In the past, hydraulic systems have been provided for damping cutting impacts to obviate the aforesaid undesirable phenomena. The main component of such systems is a hydraulic damping cylinder which produces a counteracting force on the press ram and is intended to prevent the press frame from being abruptly relieved of loading after the cut-breakthrough. The main disadvantage of such prior art systems, however, is that a major portion of the force exerted by the press ram is lost as a result of the counteracting force of the damping cylinder.

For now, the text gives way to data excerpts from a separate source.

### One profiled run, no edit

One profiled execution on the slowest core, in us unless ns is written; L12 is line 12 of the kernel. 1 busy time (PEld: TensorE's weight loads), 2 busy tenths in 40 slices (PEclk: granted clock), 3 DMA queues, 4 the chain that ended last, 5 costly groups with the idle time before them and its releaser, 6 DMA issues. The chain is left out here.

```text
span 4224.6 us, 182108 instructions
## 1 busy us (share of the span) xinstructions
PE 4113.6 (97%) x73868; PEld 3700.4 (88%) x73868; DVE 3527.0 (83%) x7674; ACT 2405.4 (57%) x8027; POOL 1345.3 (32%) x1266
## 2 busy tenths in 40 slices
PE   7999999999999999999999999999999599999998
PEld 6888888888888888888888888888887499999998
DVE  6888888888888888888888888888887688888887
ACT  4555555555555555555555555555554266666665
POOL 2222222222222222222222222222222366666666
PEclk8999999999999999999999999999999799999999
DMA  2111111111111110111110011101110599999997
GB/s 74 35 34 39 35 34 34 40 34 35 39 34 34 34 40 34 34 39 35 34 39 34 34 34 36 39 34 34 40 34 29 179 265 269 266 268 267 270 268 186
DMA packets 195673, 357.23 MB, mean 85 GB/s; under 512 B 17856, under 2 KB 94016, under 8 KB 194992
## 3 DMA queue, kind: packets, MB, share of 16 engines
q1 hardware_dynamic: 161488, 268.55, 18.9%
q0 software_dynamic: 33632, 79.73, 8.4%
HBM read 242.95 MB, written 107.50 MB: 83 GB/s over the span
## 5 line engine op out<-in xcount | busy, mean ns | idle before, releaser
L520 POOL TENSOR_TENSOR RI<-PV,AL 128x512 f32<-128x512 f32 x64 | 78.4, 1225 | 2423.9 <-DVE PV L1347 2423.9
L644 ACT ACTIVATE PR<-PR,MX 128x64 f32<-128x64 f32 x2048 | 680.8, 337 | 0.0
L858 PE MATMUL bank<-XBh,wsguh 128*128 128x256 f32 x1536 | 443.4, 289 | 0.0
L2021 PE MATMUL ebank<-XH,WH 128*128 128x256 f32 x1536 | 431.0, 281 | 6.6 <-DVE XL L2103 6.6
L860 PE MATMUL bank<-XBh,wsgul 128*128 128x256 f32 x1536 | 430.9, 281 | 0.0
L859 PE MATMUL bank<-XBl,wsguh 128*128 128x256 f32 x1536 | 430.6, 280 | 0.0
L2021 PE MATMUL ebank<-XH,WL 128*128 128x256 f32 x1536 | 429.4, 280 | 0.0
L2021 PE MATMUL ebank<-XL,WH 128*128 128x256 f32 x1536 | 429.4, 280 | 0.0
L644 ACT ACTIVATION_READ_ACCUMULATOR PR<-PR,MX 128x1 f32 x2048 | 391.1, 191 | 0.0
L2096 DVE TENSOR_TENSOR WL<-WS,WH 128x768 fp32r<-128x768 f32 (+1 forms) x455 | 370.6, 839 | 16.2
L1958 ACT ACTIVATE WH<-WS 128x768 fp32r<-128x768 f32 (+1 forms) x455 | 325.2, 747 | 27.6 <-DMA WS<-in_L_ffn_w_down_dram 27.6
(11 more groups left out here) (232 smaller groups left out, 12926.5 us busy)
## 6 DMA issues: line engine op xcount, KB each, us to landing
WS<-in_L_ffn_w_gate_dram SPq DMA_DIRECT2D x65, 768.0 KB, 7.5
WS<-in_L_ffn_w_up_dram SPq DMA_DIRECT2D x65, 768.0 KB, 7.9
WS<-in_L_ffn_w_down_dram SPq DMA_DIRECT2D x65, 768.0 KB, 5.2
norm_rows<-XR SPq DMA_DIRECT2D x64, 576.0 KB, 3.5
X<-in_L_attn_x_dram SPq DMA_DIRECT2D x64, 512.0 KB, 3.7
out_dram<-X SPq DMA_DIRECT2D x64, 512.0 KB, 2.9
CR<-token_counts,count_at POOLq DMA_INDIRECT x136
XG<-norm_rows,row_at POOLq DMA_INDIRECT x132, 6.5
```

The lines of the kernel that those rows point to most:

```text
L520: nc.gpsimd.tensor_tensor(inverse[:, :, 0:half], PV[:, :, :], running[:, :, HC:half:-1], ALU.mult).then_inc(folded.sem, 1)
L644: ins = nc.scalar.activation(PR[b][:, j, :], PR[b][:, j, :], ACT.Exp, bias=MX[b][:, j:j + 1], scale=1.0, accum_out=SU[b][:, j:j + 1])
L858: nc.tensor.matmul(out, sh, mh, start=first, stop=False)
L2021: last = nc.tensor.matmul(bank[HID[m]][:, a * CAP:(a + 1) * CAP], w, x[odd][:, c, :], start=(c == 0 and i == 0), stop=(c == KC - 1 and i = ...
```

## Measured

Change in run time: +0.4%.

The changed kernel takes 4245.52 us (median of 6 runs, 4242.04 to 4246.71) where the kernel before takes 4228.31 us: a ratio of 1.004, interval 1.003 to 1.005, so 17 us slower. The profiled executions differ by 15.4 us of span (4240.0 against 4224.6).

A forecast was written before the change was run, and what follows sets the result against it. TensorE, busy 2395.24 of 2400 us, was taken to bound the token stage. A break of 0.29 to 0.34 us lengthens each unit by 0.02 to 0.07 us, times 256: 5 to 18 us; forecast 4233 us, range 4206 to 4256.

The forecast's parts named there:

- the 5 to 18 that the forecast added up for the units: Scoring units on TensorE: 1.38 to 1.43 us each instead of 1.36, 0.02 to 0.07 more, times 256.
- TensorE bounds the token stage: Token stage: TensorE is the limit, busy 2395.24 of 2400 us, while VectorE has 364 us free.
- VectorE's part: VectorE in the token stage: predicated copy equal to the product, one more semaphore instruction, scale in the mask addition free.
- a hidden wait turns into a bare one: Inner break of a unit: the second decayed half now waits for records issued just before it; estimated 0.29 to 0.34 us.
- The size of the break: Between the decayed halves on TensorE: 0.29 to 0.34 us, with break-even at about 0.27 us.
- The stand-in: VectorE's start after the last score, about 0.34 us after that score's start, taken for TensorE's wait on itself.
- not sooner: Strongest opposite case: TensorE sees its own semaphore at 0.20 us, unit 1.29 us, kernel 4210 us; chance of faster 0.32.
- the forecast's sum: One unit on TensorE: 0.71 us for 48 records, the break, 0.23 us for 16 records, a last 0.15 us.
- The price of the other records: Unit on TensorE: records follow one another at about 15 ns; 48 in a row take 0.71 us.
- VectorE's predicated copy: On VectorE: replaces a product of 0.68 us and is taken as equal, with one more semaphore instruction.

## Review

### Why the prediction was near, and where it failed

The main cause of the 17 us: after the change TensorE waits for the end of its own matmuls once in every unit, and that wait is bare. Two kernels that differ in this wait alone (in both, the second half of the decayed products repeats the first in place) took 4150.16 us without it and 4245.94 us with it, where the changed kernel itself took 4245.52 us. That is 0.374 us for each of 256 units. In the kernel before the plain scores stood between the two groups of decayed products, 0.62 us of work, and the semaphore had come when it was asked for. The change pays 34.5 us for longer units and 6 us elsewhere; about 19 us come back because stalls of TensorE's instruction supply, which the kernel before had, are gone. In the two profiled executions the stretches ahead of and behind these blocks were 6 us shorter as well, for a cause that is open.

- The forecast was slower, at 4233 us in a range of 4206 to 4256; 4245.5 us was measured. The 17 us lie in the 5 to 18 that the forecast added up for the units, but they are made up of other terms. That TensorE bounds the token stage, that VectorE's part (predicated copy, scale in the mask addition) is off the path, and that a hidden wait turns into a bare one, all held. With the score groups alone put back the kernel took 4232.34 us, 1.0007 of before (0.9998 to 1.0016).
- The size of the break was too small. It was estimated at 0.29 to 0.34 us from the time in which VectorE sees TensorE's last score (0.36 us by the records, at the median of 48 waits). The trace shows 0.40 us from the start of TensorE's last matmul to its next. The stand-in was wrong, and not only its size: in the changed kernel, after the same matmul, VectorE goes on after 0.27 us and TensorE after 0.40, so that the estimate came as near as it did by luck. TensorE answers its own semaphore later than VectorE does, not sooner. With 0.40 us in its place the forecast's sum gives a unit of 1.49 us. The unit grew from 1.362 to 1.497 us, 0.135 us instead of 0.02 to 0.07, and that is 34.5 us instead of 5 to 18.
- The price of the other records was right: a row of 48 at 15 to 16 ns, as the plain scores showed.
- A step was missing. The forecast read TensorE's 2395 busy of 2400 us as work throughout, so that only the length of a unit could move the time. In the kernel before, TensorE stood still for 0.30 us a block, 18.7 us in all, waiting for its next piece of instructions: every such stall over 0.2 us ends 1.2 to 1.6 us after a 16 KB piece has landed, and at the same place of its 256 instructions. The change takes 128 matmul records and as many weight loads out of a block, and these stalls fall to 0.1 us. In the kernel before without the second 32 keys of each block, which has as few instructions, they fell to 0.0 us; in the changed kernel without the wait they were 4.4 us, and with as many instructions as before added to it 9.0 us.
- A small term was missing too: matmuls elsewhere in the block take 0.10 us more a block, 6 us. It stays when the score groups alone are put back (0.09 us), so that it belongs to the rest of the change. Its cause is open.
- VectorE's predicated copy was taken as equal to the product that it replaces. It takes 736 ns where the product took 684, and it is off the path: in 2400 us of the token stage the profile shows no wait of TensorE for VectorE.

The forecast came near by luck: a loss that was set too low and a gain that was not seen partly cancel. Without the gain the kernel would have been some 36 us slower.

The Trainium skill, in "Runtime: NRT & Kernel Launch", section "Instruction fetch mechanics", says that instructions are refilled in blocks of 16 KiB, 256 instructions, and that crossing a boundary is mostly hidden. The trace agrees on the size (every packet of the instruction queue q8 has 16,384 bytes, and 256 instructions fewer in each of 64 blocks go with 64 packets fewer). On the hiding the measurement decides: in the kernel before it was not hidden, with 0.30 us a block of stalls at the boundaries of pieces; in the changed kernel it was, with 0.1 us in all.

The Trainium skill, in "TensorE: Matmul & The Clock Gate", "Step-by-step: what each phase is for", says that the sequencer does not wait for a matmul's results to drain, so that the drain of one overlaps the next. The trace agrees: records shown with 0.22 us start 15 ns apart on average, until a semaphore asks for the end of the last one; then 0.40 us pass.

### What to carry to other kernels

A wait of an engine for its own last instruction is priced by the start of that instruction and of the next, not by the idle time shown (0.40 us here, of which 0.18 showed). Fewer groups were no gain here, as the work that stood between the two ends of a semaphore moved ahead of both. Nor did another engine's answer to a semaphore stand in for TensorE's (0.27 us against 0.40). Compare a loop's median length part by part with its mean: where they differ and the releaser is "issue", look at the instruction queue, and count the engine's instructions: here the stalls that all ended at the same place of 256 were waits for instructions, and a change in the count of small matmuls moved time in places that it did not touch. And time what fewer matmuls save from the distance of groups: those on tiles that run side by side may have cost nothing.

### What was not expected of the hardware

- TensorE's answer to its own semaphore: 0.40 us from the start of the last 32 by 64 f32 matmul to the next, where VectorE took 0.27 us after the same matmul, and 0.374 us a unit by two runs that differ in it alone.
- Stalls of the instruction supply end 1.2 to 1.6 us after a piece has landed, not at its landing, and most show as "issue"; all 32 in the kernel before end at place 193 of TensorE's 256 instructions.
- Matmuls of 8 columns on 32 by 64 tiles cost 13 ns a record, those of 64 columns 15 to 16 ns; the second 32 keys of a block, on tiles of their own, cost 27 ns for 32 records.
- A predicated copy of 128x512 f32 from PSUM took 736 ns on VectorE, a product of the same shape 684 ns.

In order to avoid losses in the force exerted by the ram as far as possible, attempts have been made to control the damping cylinder by means of a valve system. One such valve system, for example, is shown in German Offenlegungsschrift No. 25 12 822, published Sept. 30, 1976. It utilizes a relief valve connected to the damping cylinder and is responsive to a pressure control system such that the cross-sectional area of the restriction it presents to fluid flow is reduced in size as the cutting impact occurs. A system of this type, however, is relatively complex and also has a disadvantage in that the transmission elements must be accurately set up according to the ram travel and the position of the ram at cut-breakthrough.
In accordance with the present invention, a new and improved system for damping abrupt movement of a punch press ram is provided whereby cutting impact noise is practically completely eliminated but there is nevertheless only a slight loss of force exerted by the punch press ram. The damping cylinders utilized in the invention can be readily fitted to a conventional punch press without requiring any appreciable space. Pressure control for the damping cylinders is obtained by means of a simple and reliable hydraulic control system.

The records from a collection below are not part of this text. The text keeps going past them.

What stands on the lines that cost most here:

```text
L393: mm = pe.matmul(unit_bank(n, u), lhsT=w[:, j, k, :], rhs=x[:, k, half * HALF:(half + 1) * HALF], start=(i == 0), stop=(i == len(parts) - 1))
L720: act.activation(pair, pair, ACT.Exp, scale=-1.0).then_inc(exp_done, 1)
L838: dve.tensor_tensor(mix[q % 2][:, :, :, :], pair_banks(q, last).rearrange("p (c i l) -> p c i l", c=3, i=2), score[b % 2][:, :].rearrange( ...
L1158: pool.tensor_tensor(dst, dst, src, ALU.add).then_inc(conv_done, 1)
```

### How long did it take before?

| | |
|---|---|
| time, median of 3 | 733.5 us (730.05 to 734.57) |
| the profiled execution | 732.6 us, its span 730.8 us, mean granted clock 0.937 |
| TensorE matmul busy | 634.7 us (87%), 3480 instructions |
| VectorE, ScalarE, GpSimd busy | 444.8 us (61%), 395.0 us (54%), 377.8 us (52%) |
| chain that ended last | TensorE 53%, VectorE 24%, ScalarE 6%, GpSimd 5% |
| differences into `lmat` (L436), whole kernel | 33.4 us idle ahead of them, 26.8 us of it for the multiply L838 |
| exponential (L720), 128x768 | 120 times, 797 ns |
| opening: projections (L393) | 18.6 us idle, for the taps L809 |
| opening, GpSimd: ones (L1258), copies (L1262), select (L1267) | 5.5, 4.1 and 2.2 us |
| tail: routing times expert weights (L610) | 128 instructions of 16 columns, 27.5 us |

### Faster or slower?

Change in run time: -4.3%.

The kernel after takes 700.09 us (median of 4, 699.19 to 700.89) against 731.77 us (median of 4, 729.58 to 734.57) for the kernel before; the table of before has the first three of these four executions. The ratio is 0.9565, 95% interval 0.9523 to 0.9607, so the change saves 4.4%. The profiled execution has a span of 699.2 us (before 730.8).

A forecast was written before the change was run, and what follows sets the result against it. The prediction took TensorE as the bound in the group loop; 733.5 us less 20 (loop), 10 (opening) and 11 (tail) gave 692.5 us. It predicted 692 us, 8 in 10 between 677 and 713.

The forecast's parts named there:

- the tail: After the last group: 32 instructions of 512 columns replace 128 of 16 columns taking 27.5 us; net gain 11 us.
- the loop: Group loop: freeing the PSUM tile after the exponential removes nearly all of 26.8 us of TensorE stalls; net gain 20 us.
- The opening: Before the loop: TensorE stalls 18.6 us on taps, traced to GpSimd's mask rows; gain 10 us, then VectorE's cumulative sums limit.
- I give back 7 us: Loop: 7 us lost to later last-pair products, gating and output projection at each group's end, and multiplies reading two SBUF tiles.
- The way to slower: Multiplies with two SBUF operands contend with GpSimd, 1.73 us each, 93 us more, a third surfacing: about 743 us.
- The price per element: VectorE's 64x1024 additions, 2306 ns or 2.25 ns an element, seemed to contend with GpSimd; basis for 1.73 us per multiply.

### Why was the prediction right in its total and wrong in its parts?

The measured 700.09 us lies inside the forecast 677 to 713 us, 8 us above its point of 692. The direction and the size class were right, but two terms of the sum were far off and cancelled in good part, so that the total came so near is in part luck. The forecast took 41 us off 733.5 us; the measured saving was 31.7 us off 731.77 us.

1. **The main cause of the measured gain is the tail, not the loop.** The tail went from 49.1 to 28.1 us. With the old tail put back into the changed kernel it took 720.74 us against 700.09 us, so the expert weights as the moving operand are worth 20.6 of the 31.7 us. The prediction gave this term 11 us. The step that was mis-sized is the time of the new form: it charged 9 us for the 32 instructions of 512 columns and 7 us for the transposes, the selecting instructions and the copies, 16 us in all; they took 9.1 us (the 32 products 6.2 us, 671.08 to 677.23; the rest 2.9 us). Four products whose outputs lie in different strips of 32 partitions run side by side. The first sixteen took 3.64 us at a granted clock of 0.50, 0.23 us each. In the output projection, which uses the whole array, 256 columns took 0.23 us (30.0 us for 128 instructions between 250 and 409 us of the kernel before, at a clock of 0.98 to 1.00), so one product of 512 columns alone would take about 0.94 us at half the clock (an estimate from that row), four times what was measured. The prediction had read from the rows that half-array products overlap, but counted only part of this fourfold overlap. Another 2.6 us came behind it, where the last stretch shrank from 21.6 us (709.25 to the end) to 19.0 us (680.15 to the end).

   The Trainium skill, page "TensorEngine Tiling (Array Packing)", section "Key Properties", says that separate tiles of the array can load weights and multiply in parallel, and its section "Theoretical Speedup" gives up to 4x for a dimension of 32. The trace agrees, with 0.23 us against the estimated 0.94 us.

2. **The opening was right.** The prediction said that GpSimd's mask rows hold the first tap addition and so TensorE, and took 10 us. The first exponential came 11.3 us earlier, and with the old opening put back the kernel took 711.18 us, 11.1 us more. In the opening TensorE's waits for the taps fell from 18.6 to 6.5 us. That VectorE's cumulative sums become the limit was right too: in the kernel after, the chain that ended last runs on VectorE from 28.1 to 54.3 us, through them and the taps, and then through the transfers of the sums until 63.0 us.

Specifically, there is provided a system for damping abrupt movement of a punch press ram at the moment of cut-breakthrough with the use of at least two damping ram-type pistons disposed within cylinders and arranged to engage the press ram before and during cut-breakthrough. The pressure in the cylinders for the ram-type pistons is controlled by a hydraulic system comprising a movable wedge-shaped member having an upper surface, a lower surface and inclined side surfaces which converge toward the upper surface. First and second coaxial pistons disposed within cylinders are provided with inclined end surfaces in contact with the inclined side surfaces of the wedge-shaped member. Conduit means connects the respective cylinders for the coaxial first and second pistons to the respective cylinders for the damping ram-type pistons. A third piston is in engagement with the upper surface of the wedge-shaped member and is disposed within a cylinder which is subjected to a pressure dependent upon the pressure exerted by the ram. Finally, a fourth piston in engagement with the lower surface of the wedge-shaped member is disposed within a cylinder connected to a source of fluid under pressure.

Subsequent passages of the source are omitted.